A judge in the southern town of Nafplio on Tuesday is expected to hear a legal appeal for their release, the lawyers told a press conference in Athens.
“The decision for their detention is not legal, and has no justification,” said Effie Dousi, one of the lawyers.
The nine men were among the 104 survivors of an overcrowded fishing trawler that sank in international waters off southwestern Greece on June 14, 2023, en route from Libya to Italy.

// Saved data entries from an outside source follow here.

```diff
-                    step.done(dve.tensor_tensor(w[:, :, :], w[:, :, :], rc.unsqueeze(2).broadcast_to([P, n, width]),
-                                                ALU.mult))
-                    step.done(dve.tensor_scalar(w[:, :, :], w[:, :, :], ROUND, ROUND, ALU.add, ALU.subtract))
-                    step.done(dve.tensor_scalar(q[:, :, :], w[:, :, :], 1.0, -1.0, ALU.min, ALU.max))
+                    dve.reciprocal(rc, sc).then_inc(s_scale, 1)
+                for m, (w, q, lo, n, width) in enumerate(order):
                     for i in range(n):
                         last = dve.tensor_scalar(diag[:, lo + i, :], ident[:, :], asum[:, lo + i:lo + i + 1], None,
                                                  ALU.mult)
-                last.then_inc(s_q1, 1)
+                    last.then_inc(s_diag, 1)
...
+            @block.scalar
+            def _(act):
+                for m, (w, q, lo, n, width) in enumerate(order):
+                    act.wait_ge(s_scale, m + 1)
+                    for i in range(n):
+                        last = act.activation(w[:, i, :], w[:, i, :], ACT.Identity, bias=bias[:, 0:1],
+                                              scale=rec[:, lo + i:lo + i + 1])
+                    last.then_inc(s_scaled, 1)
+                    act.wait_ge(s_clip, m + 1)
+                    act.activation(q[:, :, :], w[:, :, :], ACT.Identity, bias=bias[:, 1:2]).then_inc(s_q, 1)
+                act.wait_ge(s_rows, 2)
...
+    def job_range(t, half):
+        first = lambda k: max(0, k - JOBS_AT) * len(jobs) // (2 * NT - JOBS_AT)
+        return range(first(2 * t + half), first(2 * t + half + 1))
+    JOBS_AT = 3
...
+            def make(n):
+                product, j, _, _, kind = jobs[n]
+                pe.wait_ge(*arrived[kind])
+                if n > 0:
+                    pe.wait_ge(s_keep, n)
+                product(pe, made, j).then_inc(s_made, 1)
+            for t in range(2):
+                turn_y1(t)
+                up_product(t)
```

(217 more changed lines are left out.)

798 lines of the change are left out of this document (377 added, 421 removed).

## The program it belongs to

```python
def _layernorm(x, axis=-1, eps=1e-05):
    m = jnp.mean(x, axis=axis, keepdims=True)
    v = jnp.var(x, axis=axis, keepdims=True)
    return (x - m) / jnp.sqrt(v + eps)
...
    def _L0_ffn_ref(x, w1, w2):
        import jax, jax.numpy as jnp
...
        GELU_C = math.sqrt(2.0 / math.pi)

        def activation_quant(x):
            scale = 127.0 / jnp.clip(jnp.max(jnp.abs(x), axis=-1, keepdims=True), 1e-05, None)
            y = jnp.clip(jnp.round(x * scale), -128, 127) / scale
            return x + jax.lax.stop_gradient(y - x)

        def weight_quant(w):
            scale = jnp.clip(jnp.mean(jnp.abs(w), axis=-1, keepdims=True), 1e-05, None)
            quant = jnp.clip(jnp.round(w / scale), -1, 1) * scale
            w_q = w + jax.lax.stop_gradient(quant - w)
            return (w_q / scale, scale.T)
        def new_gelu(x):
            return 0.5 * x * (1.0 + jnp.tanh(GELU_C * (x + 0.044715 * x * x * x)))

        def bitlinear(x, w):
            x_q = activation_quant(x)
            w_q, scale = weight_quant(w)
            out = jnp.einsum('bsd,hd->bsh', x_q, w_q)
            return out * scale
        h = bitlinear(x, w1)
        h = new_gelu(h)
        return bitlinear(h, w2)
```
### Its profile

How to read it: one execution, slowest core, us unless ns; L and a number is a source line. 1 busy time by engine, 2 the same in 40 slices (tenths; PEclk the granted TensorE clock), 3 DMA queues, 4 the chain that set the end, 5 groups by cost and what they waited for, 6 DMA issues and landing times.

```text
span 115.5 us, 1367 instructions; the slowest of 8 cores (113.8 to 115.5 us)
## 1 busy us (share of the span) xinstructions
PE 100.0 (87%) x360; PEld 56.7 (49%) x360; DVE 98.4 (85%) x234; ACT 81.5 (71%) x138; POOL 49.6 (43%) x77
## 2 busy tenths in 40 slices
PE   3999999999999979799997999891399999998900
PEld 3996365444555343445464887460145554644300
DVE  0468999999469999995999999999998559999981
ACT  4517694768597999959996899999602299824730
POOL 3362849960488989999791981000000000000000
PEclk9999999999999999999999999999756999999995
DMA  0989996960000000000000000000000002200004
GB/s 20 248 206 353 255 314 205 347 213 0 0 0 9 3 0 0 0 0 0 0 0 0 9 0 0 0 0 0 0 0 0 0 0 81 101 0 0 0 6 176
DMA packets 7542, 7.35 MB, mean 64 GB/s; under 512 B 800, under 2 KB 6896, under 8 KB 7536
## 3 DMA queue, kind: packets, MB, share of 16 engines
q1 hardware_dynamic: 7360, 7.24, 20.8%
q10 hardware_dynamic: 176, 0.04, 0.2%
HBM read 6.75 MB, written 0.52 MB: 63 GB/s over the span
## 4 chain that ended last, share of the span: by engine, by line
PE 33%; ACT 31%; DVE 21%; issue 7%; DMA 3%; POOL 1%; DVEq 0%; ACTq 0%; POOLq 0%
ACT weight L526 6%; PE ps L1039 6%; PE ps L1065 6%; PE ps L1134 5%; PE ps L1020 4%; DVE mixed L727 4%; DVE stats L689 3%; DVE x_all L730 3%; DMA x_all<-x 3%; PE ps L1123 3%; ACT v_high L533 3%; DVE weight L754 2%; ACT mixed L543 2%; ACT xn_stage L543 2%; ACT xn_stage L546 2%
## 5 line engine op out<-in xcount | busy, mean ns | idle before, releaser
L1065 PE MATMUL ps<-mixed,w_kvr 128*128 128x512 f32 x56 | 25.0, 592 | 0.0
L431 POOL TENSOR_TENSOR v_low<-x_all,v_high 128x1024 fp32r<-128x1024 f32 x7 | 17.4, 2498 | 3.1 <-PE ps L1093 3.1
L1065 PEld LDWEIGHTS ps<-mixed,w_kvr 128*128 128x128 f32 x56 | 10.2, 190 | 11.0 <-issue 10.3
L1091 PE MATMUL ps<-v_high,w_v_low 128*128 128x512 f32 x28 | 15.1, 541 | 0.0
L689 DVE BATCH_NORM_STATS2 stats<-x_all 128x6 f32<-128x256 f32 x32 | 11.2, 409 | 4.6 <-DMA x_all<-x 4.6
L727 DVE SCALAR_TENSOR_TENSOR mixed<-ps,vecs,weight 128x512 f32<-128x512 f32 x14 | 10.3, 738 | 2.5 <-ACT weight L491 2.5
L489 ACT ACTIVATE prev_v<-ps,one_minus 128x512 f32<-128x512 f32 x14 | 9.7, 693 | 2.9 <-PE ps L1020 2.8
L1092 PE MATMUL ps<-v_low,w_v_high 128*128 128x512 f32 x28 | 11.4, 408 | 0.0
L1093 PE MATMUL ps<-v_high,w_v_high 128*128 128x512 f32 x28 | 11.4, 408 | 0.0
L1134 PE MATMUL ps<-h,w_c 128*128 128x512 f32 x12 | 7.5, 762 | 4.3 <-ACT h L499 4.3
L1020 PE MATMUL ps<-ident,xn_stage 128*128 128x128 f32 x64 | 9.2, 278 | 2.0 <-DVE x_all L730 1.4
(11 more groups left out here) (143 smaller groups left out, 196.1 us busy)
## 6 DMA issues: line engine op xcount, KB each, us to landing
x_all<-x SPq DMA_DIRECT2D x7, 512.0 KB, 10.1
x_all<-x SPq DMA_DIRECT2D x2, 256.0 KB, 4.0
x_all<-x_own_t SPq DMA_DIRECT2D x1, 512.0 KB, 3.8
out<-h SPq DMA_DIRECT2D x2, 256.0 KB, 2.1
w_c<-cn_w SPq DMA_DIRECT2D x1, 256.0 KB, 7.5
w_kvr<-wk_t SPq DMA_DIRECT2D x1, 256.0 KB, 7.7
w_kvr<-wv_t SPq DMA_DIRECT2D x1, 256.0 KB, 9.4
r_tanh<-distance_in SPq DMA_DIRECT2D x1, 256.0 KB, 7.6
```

A total 82 bodies were recovered, but hundreds more people are feared lost in one of the worst migrant shipwrecks in the Mediterranean Sea.
Greek authorities accused the nine of being among the trawler’s crew – something the defense denied – and brought criminal charges against them including for people smuggling and causing a deadly shipwreck. But last week a judge in the southern city of Kalamata dismissed the case after a prosecutor argued that Greece lacked jurisdiction as the trawler sank outside its waters.
Greece’s coast guard was widely criticized for failing to prevent the sinking, despite having a vessel close by, and some survivors claimed the trawler foundered after the coast guard tried to tow it. The coast guard strongly denied that.
A separate Naval Court investigation into the sinking and the coast guard’s actions is still under way.
Dousi said the nine, who have applied for asylum in Greece, had already spent 11 months in pre-trial detention and should now be at liberty.
“These are survivors of a shipwreck,” she said, adding that if the Nafplio court rules against their release, the nine will take their case to the European Court of Human Rights.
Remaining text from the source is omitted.